--- INPUT RECORDS ---
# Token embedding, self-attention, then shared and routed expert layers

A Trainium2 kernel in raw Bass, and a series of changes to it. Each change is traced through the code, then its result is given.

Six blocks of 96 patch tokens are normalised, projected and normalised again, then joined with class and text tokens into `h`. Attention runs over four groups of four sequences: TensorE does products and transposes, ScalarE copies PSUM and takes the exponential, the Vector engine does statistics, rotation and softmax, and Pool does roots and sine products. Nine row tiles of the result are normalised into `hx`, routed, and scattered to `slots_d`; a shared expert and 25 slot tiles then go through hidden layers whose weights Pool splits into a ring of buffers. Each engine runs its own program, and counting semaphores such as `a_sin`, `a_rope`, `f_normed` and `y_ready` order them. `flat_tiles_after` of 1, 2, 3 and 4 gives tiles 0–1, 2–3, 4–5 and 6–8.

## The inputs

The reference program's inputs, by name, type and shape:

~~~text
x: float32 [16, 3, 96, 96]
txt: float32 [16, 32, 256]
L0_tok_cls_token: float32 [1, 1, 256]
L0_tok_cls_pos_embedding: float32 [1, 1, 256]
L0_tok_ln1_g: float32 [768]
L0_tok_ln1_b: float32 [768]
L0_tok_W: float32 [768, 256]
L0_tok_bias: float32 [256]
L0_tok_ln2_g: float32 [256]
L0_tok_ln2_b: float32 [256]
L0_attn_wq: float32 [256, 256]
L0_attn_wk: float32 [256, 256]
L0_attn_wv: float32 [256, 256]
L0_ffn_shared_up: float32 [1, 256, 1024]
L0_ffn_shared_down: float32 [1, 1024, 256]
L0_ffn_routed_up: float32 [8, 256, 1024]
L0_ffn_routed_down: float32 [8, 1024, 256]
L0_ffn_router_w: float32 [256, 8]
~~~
---
## WHAT THIS TASK INVOLVES
The line with "A Trainium2 kernel" is the last to include; transcribe exactly every line from the top of the material above down to it.

## RESULT FOR THIS TASK
# Token embedding, self-attention, then shared and routed expert layers

A Trainium2 kernel in raw Bass, and a series of changes to it. Each change is traced through the code, then its result is given.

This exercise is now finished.